"Se não se põe um travão a esta situação que está em deterioração constante, estão criadas as condições para uma conflitualidade que pode levar a uma situação lamentável", disse a diretora da AI para as Américas.

Erika Guevara-Rosas falava aos jornalistas no âmbito de uma visita de uma delegação da AI a Caracas, alertando que o país enfrenta "uma crise multiplicada por fatores" que afetam "direitos básicos fundamentais".

Por outro lado a AI emitiu hoje um comunicado advertindo que "a negação quase obsessiva das autoridades venezuelanas de que a emergência económica implica uma crise humanitária no país, a sua falta de autocrítica e o empenho em não solicitar ajuda internacional está pondo a vida e os direitos de milhões de pessoas em alto risco".

"As políticas obstinadas estão afetando seriamente milhões de vidas. A combinação letal da severa falta de abastecimento de comida e medicamentos, combinada com os altíssimos níveis de criminalidade, persistentes violações de direitos humanos e políticas que se focam em assegurar que as pessoas não se queixem em vez de responder aos seus apelos desesperados de ajuda, é a receita perfeita para uma catástrofe épica", adianta o mesmo comunicado.

Durante a visita a delegação da AI reuniu-se com autoridades públicas, organizações da sociedade civil, ativistas dos direitos humanos, advogados e sobreviventes de violações de direitos humanos em diversas localidades, que falaram da "falta crónica de produtos alimentares essenciais e medicamentos, enquanto o país enfrenta uma das piores crises económicas em décadas".

"Acabou-se o tempo para a política mesquinha.
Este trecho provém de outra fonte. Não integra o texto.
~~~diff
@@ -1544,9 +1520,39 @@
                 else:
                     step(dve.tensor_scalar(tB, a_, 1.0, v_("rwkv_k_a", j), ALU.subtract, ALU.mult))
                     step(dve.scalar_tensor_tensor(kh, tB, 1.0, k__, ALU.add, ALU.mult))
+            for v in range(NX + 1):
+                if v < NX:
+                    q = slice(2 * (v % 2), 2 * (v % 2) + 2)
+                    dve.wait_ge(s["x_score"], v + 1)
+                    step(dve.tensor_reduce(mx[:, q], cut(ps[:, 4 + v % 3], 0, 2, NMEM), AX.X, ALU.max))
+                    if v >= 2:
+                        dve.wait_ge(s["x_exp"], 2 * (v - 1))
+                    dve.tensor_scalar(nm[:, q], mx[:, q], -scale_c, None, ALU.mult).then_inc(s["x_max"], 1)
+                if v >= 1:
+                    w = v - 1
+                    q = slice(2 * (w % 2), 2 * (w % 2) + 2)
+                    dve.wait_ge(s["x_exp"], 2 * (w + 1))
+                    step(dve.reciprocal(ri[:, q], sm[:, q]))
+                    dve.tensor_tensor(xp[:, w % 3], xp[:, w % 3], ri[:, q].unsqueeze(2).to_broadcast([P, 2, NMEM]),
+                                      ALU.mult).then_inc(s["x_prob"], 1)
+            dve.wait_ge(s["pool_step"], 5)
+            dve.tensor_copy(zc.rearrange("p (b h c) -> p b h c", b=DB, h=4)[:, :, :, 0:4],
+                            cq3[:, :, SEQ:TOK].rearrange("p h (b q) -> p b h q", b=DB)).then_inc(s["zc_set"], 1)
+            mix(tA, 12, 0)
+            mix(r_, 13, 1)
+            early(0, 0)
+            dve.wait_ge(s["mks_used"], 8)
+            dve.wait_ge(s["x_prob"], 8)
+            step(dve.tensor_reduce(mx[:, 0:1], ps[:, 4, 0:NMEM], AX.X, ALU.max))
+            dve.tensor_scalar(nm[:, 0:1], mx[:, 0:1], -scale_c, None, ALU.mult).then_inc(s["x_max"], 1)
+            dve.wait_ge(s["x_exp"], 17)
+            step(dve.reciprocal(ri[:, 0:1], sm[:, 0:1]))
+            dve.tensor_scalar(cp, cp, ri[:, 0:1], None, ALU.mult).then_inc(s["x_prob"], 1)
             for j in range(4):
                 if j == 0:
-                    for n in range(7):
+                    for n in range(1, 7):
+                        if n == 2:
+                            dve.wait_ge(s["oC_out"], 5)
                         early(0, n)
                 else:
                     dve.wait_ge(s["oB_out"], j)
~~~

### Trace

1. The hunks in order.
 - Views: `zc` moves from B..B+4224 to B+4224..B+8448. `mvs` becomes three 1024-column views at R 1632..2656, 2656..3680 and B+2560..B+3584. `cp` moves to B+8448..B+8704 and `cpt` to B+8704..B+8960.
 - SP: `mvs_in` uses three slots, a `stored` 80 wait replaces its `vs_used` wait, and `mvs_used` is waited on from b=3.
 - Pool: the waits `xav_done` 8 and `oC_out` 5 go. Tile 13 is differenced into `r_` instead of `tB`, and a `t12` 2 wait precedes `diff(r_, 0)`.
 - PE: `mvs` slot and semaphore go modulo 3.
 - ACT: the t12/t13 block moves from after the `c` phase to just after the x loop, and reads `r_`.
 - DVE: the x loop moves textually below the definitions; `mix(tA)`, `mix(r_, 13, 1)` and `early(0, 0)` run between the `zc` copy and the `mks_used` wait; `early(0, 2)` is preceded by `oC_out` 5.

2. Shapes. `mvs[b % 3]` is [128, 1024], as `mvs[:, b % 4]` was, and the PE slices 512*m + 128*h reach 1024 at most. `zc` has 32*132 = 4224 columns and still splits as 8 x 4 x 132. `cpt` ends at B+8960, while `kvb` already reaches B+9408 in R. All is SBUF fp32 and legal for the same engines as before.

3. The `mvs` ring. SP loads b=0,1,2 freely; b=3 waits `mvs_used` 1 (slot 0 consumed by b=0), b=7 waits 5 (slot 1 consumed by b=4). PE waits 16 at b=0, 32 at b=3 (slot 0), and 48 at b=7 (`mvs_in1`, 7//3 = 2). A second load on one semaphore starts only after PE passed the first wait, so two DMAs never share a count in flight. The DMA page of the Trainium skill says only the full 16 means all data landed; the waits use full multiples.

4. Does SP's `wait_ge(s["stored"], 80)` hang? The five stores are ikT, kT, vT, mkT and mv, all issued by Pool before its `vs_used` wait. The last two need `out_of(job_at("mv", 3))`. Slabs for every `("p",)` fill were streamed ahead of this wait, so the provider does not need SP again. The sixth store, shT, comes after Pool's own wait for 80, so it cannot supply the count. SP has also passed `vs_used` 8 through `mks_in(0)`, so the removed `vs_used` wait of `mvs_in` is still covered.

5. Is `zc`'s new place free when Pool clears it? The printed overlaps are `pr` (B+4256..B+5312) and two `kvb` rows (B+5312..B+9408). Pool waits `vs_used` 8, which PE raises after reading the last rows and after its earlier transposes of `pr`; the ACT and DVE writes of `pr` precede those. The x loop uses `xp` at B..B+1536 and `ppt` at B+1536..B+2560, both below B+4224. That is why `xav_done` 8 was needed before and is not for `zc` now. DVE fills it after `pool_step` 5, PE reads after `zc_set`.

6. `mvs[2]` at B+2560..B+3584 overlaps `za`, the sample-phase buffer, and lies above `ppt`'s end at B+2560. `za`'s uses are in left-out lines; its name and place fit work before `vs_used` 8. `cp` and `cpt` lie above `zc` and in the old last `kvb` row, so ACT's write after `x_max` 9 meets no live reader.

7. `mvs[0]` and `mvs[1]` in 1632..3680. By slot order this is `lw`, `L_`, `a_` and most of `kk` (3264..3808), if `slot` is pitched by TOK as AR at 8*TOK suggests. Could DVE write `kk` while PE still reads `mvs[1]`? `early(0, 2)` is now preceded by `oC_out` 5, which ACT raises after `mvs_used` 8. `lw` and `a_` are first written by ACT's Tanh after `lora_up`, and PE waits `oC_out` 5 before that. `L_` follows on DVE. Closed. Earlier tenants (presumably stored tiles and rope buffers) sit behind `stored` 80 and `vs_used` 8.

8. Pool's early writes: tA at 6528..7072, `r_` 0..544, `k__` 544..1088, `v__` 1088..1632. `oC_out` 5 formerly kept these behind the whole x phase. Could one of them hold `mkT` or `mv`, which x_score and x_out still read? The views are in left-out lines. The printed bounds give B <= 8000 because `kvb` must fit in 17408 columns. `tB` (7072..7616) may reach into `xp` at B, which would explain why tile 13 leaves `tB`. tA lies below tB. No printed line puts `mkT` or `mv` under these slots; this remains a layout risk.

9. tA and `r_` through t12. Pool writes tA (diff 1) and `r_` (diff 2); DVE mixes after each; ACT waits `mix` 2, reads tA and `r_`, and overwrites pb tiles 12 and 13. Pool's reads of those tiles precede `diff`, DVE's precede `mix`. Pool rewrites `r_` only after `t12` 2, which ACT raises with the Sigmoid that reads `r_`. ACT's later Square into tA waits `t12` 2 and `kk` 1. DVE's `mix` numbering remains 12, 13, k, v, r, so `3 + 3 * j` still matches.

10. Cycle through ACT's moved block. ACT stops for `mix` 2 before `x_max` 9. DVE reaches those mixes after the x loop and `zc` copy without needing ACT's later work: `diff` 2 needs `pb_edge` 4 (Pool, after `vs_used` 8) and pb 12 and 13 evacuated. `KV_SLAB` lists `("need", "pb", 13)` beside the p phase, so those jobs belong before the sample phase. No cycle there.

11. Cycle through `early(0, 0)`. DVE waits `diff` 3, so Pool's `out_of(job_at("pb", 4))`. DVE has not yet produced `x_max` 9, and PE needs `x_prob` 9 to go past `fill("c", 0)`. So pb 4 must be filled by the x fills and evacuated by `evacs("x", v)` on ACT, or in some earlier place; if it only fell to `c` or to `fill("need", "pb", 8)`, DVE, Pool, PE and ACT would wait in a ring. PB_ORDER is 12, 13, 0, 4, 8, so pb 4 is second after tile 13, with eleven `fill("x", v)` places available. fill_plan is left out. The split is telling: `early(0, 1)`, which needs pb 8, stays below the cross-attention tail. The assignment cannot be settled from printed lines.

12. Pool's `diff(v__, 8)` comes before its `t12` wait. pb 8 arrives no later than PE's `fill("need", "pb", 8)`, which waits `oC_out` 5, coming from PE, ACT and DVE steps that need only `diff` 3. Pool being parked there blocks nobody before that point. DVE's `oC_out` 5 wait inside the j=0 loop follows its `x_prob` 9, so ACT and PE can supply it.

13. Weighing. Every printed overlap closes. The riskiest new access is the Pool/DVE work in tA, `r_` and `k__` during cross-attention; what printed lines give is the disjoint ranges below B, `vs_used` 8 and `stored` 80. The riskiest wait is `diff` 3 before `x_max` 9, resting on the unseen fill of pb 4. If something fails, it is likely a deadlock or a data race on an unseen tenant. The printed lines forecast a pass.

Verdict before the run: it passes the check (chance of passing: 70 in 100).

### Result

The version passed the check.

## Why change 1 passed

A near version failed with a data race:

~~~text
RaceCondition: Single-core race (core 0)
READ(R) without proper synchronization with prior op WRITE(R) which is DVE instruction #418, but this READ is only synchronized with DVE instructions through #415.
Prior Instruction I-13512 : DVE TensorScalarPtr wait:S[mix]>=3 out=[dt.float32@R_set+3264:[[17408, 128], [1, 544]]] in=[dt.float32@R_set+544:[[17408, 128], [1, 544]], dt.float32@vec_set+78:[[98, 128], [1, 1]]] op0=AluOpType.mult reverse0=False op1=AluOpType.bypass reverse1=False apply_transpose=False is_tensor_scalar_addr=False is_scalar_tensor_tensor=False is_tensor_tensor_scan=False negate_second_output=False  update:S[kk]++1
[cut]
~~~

O Governo do Presidente Nicolás Maduro, a oposição, empresários, grémios e a comunidade internacional devem participar de maneira urgente num diálogo para identificar e implementar mecanismos inovadores, eficazes e não discriminadores, para levar a ajuda vital a milhões de pessoas que necessitam. Todos os atores políticos devem deixar os seus próprios interesses (...) e pensar nas pessoas que devem ajudar", disse Erika Guevara-Rosas.

Segundo a AI "se quem está no poder não dá uma volta completa na forma como aborda esta dramática crise, é uma situação extremamente séria que se converterá num pesadelo inimaginável".

No comunicado a AI alerta que a escassez de produtos aumentou em todo o país e que, apesar dos esforços governamentais para combater a inflação com subsídios, as pessoas queixam-se de que são forçadas a acudirem ao mercado negro onde os preços são "proibitivos".

Por outro lado explica que o salário médio local oscila entre os 30 e os 60 dólares e que, no mercado negro um quilograma de farinha ou um litro de leite rondam os 2 dólares, um quilo de massa 3,50 e o açúcar e os produtos de higiene são muito difíceis de conseguir.

"Centenas de pessoas são obrigadas a fazerem filas junto dos supermercados, desde madrugada, para assegurarem que podem aceder a produtos, apesar de nunca saberem o que estará disponível", sublinha.

Segundo a AI vários médicos hospitalares denunciaram situações de desnutrição, perda de peso e stress agudo, causado pela falta de alimentos, enquanto há crianças que vão para a escola sem nada mais que 'um mango'.

"A crise económica, a dívida externa e as elevadas taxas de inflação significam que a Venezuela não pode importar medicamentos, a matéria-prima para os fabricar, nem materiais hospitalares básicos", explica, vincando que isso dificulta a atenção e as condições de vida dos pacientes.

A AI alerta ainda que a taxa média de assassinatos na Venezuela é de 58 por cada 100.000 habitantes, chegando em algumas cidades a 91 por 100.000 e a proliferação de armas ilícitas faz com que o "problema seja pior".

Muitos ativistas estão detidos junto com violentos criminosos, sem a realização de julgamentos e alguns dos seus advogados têm sido perseguidos e intimidados.

"A Venezuela é o lar de um sistema de justiça cuja independência e imparcialidade está altamente questionada. As autoridades devem assegurar que o sistema de justiça não seja usado para perseguir defensores de direitos humanos e devem libertar de forma imediata e incondicional todos os presos de consciência", sublinha a Amnistia Internacional, precisando que jornalistas, advogados e juízes "são alvo de ameaças".